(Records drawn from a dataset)
□ □ □ □ □ □ □

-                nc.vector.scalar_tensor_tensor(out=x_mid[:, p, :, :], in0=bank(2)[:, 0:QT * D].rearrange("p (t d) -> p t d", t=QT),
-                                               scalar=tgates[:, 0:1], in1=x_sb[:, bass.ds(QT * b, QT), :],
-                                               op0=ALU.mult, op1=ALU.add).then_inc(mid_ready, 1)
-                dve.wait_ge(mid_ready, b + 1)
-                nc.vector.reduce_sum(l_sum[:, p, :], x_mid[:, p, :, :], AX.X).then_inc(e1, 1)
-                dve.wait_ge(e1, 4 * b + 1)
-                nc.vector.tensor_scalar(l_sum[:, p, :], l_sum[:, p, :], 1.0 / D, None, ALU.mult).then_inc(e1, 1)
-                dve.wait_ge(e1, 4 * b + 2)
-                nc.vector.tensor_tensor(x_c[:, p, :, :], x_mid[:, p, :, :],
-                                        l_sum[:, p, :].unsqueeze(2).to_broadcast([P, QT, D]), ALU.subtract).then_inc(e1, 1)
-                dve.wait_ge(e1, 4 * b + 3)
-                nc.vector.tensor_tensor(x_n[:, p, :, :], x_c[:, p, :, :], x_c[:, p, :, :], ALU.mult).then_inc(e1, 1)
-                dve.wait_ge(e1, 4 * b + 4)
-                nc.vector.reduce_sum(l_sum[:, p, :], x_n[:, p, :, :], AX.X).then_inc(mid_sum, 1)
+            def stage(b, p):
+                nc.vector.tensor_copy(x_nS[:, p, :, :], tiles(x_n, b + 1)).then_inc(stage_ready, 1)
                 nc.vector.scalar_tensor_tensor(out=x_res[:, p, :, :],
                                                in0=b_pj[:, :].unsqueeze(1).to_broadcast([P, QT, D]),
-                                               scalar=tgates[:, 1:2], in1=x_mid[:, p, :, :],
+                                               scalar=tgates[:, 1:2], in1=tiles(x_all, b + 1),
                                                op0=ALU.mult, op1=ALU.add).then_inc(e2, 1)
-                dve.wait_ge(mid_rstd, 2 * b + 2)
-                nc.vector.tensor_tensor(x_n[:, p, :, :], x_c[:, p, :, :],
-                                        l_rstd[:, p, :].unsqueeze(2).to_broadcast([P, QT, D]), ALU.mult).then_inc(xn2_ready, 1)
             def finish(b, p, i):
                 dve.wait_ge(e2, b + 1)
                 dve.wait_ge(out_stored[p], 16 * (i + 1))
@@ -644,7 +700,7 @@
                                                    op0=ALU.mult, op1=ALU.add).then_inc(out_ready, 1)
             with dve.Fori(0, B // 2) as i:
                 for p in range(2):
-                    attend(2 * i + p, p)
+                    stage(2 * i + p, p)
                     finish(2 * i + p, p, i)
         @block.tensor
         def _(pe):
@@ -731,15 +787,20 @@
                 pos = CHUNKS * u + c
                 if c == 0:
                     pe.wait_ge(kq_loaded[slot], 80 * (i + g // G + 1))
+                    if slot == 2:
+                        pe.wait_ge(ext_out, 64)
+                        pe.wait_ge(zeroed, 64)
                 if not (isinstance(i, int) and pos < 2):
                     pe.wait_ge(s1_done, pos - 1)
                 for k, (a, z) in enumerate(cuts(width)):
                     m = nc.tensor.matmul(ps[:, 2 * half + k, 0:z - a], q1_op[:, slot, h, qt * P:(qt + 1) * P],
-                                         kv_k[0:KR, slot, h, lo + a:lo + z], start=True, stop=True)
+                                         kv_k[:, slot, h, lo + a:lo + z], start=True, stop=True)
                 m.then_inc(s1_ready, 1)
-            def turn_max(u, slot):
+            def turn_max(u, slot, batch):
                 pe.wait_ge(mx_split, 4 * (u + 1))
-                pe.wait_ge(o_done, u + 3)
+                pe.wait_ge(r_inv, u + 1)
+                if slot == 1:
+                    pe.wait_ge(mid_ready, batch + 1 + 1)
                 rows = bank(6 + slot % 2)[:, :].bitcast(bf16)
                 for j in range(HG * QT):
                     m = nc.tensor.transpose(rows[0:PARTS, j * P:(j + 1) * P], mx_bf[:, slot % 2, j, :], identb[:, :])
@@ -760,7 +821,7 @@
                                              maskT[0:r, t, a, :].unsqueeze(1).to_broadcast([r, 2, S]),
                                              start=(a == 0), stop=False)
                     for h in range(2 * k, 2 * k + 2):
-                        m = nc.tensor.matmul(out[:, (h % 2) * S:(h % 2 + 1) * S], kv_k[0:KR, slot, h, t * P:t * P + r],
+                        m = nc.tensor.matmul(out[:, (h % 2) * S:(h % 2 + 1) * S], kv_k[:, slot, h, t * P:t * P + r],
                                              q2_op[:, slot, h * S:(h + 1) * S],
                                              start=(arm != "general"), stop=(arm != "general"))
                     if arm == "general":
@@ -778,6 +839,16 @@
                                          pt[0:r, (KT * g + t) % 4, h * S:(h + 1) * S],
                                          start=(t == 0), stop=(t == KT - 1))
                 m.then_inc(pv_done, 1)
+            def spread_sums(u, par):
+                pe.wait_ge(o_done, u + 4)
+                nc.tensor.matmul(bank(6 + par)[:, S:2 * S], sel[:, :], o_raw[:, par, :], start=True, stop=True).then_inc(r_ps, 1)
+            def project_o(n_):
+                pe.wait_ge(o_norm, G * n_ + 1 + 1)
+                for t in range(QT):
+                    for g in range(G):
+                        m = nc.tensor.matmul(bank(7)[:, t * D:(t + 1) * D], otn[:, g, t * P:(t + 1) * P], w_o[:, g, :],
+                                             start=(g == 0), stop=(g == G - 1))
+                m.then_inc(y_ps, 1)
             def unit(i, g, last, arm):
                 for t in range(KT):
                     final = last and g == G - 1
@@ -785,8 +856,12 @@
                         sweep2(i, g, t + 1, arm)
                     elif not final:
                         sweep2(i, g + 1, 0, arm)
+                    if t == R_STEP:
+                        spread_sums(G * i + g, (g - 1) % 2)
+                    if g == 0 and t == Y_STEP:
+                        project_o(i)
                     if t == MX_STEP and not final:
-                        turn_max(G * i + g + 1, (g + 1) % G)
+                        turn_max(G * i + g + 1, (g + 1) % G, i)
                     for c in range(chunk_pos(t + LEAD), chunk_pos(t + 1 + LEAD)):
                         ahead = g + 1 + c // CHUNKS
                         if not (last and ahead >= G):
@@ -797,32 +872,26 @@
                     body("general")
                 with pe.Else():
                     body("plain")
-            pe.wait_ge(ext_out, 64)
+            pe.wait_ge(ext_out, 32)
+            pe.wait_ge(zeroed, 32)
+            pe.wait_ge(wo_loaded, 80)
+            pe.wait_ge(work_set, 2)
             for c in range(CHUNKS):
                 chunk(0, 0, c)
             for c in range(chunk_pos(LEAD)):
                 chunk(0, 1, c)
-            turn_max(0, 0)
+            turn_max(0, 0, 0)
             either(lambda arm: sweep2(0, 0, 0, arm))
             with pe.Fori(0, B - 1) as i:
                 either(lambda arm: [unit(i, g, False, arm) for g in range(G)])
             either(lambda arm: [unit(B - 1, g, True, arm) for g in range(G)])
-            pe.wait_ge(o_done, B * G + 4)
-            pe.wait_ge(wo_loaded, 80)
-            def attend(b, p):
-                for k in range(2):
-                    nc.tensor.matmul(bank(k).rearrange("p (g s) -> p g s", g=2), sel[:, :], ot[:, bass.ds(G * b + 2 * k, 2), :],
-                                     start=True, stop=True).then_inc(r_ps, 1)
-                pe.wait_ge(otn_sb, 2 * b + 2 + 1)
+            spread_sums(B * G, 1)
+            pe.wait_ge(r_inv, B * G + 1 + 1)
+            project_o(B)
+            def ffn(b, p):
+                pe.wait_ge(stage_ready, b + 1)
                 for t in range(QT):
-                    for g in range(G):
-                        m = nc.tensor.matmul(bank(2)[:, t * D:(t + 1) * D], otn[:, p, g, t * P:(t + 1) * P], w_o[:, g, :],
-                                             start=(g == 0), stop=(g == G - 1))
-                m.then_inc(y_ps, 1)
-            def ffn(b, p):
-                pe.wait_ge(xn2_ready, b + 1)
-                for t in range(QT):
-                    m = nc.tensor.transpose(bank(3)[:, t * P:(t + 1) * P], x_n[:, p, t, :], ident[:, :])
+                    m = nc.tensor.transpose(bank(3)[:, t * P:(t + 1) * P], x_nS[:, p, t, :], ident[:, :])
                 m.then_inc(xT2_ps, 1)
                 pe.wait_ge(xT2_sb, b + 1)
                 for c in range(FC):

□ □ □ □ □ □ □

» PROBLEM REQUIREMENTS
The stretch of entries above that starts with the line containing "b + 1)).then_inc(stage_ready, 1)" and goes on through the line containing "1:2], in1=tiles(x_all, b" is to be transcribed exactly, and no other line is to be transcribed.

» RESPONSE TO THIS TASK
+                nc.vector.tensor_copy(x_nS[:, p, :, :], tiles(x_n, b + 1)).then_inc(stage_ready, 1)
                 nc.vector.scalar_tensor_tensor(out=x_res[:, p, :, :],
                                                in0=b_pj[:, :].unsqueeze(1).to_broadcast([P, QT, D]),
-                                               scalar=tgates[:, 1:2], in1=x_mid[:, p, :, :],
+                                               scalar=tgates[:, 1:2], in1=tiles(x_all, b + 1),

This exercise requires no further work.